Global warming is a perfect example of how this works.  Leftists parrot the line of "settled science," oblivious to the fact that "settled science" is murdered science.  Science is a process, not a result, and science demands that conventional opinion be rigorously questioned.  The true scientists are those who do just that, but institutions vomit these true scientists out and recoil in horror that anyone dare question the party line.

The history of science has often been the history of a Newton or Maxwell or Kelvin or Einstein or Heisenberg proposing new explanations for phenomena that turned "settled science" on its head.  The consensus opinion of scientists has been wrong so often that it is a wonder that anyone who professes to be a "scientist" would ever present this sort of "majority rules" science as anything but comedy.

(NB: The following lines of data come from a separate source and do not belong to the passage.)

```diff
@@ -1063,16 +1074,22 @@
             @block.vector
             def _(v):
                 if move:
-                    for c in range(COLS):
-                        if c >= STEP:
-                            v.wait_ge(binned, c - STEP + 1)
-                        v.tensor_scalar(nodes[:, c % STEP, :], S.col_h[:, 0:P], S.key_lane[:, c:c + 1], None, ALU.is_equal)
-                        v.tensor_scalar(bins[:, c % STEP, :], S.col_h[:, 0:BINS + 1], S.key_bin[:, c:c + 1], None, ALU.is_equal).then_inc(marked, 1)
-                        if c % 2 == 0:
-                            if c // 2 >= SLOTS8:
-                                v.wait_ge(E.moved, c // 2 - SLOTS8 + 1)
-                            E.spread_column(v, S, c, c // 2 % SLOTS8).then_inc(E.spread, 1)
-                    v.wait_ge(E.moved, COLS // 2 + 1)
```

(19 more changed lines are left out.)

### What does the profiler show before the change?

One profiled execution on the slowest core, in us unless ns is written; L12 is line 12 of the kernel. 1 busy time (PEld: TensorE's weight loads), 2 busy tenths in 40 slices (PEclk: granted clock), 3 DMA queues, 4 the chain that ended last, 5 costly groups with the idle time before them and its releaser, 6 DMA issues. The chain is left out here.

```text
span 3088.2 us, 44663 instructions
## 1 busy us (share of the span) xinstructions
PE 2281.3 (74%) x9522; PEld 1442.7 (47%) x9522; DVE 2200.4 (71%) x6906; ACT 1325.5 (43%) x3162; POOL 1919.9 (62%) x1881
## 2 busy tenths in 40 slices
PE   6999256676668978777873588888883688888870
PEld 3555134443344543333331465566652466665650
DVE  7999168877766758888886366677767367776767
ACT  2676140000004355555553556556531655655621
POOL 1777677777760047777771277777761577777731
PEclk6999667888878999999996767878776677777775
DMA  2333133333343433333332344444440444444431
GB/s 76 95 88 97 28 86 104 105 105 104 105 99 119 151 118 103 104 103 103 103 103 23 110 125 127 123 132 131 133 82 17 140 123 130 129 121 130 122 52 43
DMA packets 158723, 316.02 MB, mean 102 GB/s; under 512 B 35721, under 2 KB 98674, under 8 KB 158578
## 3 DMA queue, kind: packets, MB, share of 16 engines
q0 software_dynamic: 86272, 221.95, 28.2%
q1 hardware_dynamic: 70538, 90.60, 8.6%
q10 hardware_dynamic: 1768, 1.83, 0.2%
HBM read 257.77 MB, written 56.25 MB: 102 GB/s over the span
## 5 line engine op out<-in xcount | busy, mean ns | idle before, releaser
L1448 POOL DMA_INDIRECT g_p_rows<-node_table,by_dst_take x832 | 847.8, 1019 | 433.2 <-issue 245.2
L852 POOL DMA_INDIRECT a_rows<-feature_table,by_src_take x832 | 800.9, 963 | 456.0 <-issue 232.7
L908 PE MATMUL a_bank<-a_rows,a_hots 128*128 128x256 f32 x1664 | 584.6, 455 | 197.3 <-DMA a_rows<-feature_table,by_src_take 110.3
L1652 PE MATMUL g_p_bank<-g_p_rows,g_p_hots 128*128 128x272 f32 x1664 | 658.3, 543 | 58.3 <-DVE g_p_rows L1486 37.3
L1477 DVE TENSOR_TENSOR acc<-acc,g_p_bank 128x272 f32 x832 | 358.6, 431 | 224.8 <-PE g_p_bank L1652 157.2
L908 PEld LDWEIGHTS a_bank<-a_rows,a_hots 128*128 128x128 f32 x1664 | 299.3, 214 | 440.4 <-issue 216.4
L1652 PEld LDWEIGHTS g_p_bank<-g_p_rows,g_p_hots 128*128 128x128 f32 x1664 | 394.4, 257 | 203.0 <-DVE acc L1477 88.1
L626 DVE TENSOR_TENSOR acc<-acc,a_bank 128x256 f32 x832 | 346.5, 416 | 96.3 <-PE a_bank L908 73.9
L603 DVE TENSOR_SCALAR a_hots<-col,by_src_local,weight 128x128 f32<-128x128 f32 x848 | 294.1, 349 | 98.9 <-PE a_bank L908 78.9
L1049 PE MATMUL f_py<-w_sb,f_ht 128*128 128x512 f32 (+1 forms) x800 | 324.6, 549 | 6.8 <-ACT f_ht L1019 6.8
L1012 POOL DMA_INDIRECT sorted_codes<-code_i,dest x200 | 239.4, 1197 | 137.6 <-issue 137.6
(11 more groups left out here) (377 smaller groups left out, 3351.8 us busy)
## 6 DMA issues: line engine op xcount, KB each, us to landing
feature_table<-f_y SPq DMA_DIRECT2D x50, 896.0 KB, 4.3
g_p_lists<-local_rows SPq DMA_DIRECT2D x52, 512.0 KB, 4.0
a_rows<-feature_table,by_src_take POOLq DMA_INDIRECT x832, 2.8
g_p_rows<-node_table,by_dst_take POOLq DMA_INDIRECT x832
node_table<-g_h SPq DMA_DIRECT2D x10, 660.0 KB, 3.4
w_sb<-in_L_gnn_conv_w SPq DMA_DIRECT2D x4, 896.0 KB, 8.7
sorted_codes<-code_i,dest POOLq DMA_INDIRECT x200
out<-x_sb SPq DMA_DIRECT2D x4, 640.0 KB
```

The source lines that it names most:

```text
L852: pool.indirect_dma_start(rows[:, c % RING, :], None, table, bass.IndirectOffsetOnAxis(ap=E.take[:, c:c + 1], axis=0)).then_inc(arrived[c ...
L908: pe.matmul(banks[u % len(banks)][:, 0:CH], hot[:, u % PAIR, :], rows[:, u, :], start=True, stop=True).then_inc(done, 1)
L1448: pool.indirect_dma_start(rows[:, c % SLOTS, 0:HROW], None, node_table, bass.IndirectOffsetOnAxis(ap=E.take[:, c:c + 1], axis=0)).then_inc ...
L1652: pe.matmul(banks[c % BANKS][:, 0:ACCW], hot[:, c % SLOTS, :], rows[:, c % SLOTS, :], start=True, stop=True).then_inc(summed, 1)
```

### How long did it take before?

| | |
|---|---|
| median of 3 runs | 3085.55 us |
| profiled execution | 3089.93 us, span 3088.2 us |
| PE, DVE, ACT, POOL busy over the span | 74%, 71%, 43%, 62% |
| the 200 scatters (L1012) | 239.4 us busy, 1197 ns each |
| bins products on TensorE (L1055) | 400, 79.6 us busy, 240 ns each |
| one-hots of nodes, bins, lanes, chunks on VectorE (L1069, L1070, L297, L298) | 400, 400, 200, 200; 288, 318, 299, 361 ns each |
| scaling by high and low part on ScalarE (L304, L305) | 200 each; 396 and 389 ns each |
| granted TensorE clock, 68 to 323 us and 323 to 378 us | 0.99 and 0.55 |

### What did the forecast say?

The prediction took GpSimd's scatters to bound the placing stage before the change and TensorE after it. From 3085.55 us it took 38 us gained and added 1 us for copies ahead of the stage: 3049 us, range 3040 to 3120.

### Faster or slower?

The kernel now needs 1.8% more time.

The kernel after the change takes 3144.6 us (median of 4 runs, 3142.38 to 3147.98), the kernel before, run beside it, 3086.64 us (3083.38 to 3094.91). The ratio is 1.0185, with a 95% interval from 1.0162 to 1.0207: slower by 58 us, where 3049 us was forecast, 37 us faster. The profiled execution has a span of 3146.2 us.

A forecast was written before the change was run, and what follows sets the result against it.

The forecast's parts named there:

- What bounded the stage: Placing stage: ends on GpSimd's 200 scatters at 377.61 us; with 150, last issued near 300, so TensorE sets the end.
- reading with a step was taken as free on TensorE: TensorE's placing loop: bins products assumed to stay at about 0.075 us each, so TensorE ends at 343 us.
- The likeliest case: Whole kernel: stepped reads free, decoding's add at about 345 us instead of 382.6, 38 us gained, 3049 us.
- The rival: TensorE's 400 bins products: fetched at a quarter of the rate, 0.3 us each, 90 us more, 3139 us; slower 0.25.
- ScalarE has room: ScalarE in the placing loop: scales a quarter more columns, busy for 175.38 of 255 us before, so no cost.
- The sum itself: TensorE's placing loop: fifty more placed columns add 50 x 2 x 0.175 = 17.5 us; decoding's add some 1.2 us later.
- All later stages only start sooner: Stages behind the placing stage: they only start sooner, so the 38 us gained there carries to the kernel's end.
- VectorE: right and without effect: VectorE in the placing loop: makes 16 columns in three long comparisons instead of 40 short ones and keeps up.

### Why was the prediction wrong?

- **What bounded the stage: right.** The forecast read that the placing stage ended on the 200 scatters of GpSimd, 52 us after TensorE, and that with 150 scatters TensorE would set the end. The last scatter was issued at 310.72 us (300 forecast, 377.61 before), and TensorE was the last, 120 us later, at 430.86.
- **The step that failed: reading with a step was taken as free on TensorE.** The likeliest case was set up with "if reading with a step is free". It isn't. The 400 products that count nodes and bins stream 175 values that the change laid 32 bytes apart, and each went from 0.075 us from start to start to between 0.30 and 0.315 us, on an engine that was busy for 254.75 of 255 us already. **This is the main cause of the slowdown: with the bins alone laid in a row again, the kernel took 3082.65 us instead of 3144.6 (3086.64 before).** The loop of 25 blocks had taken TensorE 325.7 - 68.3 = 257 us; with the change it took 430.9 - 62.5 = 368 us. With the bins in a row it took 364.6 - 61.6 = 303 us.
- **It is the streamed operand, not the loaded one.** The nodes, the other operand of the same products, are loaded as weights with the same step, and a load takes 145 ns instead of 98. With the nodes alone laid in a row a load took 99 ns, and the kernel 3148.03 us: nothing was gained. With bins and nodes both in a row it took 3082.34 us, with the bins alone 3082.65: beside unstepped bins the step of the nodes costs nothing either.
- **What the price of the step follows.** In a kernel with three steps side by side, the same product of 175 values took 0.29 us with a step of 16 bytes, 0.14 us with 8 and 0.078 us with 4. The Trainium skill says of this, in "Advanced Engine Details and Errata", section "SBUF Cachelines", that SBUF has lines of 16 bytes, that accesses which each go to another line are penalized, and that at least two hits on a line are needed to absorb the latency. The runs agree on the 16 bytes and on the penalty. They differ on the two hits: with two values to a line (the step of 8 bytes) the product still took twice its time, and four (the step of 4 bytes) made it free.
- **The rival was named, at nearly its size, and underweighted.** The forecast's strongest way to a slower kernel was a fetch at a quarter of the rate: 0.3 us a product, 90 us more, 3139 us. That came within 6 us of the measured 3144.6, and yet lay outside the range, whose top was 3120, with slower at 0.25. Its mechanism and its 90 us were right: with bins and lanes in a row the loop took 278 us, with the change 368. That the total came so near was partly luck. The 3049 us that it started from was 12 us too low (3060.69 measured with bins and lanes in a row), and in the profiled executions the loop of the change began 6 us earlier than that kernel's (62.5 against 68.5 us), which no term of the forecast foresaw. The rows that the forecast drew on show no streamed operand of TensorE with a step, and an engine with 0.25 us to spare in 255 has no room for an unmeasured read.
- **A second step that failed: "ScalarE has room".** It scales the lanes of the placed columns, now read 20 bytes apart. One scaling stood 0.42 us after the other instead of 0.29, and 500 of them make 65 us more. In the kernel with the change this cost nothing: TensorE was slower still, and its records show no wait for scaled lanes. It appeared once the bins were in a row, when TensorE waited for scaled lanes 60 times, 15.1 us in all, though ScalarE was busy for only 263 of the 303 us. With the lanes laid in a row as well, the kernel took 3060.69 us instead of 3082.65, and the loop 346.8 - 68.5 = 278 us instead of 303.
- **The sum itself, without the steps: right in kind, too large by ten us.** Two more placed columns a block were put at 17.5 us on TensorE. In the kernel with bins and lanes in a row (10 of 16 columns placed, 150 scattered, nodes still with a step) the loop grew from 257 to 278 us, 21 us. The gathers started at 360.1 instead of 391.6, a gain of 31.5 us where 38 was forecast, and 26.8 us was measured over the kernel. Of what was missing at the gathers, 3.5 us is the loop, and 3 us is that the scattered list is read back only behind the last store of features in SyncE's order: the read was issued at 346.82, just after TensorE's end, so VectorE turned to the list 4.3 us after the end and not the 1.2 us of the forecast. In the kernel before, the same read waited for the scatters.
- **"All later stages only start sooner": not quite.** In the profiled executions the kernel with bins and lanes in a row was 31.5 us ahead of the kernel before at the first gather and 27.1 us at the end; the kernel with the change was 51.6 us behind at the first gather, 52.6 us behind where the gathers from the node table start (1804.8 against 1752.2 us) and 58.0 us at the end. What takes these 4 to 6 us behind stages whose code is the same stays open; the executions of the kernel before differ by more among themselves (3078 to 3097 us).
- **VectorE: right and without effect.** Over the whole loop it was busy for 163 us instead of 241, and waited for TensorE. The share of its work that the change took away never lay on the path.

It is a sad commentary on life today that the will of the majority permeates almost everything we do as social creatures, including, now, the pseudo-science of institutionalized "science."  As sad as that is – because it means the death of real science – it is frightening that so many political leaders have so suspended any critical thinking or independent reflection that they follow the herd mentality even in this area.


What conservatives ought to do is push hard for Scott Pruitt to produce two teams that critique seriously global warming.  Conservatives also ought to push this approach for a whole raft of issues that have been presumably resolved by scientists dedicated to and beholden to institutions.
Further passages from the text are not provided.